John Gilmore souligne que les grandes salles de danse montréalaises, dont l’Auditorium, ont joué un rôle central dans la diffusion du jazz à Montréal durant les années 1930 et 1940. Ces lieux, où se produisaient orchestres et big bands, constituent les ancêtres directs des cabarets d’après-guerre. L’Auditorium sera d’ailleurs ultérieurement transformé en salle de nuit, devenant le Bellevue Casino, illustrant ainsi la continuité entre l’ère des grandes salles de danse et celle des cabarets montréalais. -
GILMORE, John. Une histoire du jazz à Montréal.
Montréal : Lux Éditeur, 2009, p. 216-217.
L’auteur décrit le Bellevue Casino comme l’une des grandes boîtes de nuit montréalaises de l’après-guerre, organisée comme une entreprise à grand volume répartie sur plusieurs étages, attirant des centaines de clients chaque semaine. Il souligne l’importance des orchestres et de la musique en direct, assurés par différents ensembles chargés d’accompagner les spectacles et de maintenir une ambiance continue, faisant du cabaret un élément central de la vie nocturne à Montréal. -
PALMER, Al. Montreal Confidential.
Montréal : Véhicule Press, 2009 (éd. originale 1950), p. 59-60.
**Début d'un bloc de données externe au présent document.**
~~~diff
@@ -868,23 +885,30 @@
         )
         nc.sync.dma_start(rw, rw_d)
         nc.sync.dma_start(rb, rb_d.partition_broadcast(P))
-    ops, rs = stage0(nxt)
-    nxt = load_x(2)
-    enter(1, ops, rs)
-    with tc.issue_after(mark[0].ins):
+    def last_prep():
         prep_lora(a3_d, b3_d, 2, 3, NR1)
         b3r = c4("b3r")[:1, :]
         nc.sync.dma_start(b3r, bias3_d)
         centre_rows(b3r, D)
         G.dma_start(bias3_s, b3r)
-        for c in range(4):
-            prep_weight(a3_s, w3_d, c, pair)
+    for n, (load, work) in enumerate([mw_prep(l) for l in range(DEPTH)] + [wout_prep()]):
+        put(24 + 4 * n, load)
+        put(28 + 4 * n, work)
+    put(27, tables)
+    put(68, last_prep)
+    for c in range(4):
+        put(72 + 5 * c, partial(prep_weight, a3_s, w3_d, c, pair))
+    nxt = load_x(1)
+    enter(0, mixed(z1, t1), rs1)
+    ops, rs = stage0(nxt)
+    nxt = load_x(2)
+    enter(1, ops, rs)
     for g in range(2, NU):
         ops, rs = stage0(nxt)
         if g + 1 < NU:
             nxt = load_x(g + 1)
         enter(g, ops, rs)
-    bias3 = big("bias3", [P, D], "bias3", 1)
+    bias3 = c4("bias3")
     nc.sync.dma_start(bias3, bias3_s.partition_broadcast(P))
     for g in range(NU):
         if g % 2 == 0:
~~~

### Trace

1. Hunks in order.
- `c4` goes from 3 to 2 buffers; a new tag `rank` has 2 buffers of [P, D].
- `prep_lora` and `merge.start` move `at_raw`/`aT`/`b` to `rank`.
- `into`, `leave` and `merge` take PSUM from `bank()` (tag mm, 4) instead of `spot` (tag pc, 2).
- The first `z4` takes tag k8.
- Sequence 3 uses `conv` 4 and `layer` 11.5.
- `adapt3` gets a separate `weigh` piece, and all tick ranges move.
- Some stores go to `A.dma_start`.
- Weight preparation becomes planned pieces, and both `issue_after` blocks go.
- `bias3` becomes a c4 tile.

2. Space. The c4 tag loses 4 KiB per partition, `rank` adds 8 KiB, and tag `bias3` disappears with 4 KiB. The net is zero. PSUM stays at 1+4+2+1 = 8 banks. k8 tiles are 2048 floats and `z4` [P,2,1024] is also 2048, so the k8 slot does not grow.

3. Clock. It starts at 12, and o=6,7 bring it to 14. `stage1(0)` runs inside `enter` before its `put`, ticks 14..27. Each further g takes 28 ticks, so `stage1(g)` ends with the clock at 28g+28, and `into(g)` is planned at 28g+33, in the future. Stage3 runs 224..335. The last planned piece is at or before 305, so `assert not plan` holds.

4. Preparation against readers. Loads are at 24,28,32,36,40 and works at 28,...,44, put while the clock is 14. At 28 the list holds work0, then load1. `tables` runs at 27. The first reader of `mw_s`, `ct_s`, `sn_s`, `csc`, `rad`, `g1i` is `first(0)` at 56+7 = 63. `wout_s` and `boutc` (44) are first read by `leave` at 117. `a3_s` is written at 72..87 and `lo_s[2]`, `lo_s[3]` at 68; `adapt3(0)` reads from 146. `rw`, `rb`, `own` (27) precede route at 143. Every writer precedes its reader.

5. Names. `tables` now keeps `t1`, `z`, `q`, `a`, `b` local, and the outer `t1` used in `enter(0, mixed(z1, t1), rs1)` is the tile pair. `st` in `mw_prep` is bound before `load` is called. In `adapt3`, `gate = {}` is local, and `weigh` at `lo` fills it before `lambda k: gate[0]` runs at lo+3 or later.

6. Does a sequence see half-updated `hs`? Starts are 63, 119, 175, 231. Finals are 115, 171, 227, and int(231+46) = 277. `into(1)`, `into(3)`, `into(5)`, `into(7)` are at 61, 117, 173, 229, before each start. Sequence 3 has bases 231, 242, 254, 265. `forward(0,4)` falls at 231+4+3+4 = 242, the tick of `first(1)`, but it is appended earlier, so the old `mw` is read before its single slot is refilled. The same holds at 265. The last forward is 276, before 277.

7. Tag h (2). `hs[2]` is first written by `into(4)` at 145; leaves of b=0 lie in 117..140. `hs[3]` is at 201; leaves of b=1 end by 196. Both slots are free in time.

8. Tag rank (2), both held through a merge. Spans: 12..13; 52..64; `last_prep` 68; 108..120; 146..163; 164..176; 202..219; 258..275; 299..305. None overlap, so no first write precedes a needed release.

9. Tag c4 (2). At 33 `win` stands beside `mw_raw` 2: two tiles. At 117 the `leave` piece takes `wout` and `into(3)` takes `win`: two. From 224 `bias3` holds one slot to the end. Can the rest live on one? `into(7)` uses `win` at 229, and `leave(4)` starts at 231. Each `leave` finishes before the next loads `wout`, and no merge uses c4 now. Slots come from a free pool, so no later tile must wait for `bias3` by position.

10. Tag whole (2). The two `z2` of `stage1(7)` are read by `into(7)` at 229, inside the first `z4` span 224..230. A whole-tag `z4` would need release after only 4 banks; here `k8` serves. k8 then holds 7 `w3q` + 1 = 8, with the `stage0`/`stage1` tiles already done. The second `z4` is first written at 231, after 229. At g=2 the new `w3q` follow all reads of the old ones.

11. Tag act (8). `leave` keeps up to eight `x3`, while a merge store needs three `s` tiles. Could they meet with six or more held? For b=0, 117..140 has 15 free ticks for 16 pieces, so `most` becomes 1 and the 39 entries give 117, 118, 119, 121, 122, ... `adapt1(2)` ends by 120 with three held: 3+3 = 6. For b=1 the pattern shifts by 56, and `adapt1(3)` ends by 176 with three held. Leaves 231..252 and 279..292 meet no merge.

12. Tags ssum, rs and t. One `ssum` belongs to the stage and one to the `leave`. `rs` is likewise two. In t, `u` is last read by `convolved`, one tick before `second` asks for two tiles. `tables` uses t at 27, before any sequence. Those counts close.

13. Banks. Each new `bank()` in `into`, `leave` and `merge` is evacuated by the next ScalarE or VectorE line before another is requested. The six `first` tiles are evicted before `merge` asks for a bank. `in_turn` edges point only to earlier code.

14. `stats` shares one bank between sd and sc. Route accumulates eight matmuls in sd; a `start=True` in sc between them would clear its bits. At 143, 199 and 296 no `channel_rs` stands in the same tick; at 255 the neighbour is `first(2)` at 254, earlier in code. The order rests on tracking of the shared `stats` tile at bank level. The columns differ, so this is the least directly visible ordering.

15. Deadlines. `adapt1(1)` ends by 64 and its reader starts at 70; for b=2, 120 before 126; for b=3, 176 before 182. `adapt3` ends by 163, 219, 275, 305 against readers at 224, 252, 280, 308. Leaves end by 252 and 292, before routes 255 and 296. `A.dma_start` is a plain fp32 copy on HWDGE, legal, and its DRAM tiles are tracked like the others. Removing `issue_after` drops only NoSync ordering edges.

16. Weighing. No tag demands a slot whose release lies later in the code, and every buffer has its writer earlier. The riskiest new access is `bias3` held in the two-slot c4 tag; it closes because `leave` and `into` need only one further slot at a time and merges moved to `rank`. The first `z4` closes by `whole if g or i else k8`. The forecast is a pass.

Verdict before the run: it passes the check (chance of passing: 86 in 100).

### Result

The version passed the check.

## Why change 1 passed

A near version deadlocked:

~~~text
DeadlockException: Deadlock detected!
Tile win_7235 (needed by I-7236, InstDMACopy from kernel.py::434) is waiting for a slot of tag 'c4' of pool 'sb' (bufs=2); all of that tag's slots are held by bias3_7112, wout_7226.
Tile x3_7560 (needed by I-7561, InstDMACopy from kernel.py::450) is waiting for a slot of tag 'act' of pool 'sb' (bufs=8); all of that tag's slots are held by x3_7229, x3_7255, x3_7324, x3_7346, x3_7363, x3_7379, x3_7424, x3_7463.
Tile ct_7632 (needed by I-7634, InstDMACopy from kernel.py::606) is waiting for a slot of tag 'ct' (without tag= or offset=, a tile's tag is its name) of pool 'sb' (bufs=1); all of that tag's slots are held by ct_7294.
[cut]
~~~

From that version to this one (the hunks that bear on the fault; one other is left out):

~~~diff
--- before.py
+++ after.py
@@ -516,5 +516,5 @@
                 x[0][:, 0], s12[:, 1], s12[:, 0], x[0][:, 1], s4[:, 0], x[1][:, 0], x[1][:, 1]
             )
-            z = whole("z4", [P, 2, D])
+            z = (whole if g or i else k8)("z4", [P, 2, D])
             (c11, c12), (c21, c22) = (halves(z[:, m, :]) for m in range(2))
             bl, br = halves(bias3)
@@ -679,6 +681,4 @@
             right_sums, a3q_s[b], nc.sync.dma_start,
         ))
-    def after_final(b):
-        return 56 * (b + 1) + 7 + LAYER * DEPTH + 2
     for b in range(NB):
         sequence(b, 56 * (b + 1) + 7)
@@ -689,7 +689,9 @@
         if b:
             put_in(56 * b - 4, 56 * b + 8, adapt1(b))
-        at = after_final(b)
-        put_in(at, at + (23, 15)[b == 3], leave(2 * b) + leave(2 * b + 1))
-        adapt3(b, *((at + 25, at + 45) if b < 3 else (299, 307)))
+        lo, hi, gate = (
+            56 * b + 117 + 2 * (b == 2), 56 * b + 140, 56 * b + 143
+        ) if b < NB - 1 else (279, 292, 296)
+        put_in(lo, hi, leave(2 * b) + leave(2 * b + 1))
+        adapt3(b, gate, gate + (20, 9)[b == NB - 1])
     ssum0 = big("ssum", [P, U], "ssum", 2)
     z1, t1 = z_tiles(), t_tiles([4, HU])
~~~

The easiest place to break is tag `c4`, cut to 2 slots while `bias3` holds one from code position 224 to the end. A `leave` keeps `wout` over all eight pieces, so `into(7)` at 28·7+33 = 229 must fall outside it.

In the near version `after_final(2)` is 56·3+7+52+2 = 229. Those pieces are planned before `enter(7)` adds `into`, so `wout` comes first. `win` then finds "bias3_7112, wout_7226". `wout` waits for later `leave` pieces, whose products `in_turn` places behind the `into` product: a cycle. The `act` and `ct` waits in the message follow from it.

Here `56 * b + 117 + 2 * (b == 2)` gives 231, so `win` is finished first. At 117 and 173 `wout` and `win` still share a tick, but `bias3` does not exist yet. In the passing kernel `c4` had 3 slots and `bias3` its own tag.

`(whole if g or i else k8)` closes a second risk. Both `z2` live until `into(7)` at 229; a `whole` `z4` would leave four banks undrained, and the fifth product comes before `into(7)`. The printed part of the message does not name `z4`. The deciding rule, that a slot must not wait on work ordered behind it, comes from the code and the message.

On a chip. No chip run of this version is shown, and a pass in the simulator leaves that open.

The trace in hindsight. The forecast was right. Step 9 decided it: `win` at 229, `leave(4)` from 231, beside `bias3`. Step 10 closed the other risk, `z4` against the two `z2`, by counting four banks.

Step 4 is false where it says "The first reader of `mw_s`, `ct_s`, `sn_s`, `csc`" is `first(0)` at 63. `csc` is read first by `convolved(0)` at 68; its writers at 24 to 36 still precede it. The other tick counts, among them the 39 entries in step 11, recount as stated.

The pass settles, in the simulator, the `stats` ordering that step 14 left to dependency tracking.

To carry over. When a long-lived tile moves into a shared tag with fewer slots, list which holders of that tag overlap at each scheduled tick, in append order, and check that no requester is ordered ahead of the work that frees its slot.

Dans le chapitre « Casino De Whoopee », Al Palmer raconte l’ouverture du Bellevue Casino par Harry Holmok, qui transforme l’ancien Roseland Dancehall en l’un des plus grands nightclubs du Canada. Malgré le scepticisme initial — plusieurs jugeant l’établissement trop vaste et mal situé — le succès est immédiat : dès la soirée d’ouverture, la foule s’étire sur plusieurs pâtés de maisons et le cabaret demeure bondé par la suite. Palmer insiste sur le caractère spectaculaire des productions, composées de numéros variés (danseuses, acrobates, attractions), ainsi que sur la capacité d’Holmok à répondre aux attentes du public. Il note enfin que, bien que moins intime que El Morocco, le Bellevue attire rapidement une partie de sa clientèle et de ses artistes. -
THE GAZETTE, 5 juillet 1943, p. 19.
Section « Real Estate Sales ». L’article rapporte une transaction immobilière impliquant H. Holmok et al., portant sur une propriété située sur la rue Ontario Ouest, identifiée par les numéros civiques 371 à 375 dans le quartier St. Lawrence. Le terrain, mesurant environ 47 par 115½ pieds, comprend des bâtiments existants et est vendu pour la somme de 29 050 $. Cette acquisition correspond au site qui abritera ultérieurement le Roseland Ballroom, puis le Bellevue Casino, confirmant l’implication précoce de Harry Holmok dans le développement du lieu [84].